Ireland, UK, USA 2016
Director: John Carney
Featuring: Ferdia Walsh-Peelo, Lucy Boynton, Mark McKenna
Running time: 105 minutes
Original review: Guy Lodge, Variety
Extracted by: Robin Claxton
Sing Street is a heart-melting adolescent romance that gives teenage garage bands everywhere a better name and gets away with even its cutesiest indulgences thanks to a wholly lovable ensemble of young Irish talent and the tightest pop tunes.
Connor, a well-to-do Dubliner relocated to a rough-edged boys’ school when his parents hit the financial skids decides that music is the way to the heart of Raphina – a preternaturally cool teen. The year is 1985, and Connor is in thrall to Duran Duran’s louche “Rio” video.
With the help of fellow school misfits, he cobbles together the eponymous tribute band Sing Street.

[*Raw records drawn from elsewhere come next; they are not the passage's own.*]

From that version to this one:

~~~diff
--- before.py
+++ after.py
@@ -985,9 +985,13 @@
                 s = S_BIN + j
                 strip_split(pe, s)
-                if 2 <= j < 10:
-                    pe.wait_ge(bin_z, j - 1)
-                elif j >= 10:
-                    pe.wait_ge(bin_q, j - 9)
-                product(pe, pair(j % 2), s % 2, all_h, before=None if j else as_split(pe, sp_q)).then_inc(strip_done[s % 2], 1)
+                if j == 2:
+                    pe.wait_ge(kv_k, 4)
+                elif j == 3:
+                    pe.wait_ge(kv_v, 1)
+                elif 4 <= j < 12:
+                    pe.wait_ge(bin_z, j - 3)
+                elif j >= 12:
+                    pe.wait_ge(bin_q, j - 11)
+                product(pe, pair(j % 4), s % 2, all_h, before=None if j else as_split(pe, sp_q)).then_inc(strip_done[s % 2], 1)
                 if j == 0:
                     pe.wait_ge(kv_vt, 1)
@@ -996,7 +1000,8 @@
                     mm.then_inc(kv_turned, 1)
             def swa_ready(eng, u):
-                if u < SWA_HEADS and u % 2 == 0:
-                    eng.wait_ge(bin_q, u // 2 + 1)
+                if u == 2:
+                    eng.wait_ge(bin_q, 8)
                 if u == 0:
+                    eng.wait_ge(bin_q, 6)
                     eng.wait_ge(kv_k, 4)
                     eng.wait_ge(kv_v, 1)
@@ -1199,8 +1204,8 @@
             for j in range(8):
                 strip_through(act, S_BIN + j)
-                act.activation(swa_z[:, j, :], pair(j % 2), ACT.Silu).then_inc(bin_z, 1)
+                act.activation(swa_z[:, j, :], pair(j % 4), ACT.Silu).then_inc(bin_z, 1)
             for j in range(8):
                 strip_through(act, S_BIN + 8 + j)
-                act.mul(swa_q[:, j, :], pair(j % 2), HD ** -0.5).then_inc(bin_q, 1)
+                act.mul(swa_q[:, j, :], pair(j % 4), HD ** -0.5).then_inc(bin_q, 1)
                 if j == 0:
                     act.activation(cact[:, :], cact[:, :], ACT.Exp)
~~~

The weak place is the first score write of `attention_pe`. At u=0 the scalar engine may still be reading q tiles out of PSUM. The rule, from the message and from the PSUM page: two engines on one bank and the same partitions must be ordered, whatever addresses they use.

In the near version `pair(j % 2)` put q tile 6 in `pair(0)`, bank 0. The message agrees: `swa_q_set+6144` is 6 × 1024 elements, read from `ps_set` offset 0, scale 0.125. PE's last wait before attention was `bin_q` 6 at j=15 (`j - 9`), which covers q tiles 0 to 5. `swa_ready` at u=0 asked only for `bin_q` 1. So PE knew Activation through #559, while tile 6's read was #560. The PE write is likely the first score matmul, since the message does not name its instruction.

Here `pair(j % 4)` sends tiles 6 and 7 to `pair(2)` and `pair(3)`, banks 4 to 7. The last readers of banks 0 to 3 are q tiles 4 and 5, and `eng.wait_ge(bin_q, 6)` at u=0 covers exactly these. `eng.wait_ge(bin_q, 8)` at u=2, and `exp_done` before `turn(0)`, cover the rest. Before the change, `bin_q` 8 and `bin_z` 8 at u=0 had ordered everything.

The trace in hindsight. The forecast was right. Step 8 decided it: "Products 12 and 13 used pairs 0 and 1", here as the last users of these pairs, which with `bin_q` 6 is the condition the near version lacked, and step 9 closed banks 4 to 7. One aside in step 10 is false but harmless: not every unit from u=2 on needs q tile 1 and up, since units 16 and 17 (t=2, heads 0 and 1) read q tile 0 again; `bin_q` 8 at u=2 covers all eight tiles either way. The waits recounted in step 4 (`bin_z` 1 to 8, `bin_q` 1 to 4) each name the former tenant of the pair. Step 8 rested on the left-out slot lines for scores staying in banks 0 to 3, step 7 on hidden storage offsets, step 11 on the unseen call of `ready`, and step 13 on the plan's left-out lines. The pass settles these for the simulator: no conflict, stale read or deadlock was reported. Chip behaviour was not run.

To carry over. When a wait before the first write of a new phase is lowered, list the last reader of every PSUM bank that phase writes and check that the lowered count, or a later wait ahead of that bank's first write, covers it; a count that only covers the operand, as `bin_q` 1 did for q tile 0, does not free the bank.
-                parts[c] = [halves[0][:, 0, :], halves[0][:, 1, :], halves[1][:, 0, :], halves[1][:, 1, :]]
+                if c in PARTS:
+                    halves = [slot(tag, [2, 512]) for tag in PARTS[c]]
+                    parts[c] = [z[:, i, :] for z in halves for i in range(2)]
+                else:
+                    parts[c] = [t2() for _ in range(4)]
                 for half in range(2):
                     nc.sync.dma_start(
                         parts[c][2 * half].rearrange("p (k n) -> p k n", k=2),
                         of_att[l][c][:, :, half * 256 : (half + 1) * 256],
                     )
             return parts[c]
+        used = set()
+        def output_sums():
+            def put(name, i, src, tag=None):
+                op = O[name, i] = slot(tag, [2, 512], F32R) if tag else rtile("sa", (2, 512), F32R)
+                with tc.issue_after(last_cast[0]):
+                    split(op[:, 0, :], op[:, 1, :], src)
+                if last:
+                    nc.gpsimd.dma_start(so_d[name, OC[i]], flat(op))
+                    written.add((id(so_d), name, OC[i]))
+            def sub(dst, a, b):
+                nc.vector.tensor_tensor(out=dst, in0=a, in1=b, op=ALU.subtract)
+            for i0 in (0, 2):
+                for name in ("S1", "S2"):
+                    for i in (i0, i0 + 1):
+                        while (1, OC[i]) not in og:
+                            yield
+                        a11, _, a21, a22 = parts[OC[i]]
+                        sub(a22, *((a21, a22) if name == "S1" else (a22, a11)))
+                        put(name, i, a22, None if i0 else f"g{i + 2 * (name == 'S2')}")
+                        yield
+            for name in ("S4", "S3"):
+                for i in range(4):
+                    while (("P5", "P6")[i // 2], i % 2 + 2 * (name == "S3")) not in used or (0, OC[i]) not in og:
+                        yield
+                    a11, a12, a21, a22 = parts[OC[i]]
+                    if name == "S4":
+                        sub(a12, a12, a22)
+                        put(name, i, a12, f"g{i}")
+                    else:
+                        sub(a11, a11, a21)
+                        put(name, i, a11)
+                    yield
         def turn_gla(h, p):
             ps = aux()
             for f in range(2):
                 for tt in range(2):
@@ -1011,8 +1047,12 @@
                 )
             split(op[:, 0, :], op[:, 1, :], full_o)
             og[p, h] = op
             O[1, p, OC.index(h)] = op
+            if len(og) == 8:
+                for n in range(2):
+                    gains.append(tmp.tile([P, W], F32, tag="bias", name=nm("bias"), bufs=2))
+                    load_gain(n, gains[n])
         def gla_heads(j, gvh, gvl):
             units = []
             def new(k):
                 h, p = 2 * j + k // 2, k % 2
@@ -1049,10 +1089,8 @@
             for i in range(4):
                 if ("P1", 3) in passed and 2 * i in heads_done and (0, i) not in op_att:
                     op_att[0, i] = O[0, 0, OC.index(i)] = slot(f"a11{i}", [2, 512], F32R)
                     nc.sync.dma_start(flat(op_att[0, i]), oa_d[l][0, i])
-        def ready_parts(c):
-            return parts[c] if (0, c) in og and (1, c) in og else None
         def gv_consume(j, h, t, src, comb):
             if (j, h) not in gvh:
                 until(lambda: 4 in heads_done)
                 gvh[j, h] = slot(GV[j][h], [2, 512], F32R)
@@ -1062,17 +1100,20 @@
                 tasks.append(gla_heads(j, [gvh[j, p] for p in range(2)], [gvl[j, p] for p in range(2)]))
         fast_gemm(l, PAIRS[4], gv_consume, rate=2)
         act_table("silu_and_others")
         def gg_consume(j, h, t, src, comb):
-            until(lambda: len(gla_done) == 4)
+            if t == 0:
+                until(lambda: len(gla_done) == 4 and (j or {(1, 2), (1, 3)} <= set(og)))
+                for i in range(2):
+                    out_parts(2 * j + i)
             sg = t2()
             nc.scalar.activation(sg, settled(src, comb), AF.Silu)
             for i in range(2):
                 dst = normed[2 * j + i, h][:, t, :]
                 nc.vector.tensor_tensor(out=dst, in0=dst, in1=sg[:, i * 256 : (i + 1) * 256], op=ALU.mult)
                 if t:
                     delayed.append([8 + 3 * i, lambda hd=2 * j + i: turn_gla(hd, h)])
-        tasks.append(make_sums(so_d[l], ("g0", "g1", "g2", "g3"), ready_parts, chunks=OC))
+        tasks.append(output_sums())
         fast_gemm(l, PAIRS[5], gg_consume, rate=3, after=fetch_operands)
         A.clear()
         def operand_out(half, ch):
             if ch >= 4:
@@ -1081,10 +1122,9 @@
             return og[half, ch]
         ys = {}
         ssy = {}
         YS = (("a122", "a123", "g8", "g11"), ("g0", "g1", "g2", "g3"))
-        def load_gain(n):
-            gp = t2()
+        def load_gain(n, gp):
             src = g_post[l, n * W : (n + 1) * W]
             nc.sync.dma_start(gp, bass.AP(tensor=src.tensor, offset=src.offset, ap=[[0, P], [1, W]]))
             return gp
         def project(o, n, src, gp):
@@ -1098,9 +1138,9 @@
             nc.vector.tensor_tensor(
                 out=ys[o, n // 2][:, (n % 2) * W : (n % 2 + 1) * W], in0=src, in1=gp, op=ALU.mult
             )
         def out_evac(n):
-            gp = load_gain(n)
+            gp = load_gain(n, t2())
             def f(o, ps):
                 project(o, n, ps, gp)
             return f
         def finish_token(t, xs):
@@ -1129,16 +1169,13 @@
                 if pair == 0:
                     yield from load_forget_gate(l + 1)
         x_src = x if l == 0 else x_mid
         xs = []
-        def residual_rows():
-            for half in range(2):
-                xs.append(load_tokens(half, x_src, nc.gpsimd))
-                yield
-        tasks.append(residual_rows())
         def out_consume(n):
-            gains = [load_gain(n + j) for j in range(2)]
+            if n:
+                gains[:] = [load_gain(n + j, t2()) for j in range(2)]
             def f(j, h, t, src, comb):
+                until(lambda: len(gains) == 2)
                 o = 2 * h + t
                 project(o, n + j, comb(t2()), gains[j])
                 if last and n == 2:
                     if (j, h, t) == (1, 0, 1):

Shortly afterwards they realise that performing original material is the way forward. They are soon cooking up catchy songs like “The Riddle of the Model”. Raphina, enlisted as the star of the songs hilariously lo-fi video, is halfway impressed.
As in “Once” and “Begin Again” Sing Street’s songs don’t merely score or articulate dramatic events; they’re dramatic events in themselves often shown in an array of compositional stages that mark the shifting and strengthening nature of the relationships between those by whom, and to whom, they’re performed.
Sing Street is a love story and not one between musicians: The ebb and flow of creative collaboration is secondary to the more conventional push-pull of boy-meets-girl drama. Never the less the truest and most tear-jerking relationship is that between Connor and his lank-haired college-dropout brother.
A closing credit dedication “For brothers everywhere” is a sentimental gesture that feels fairly earned.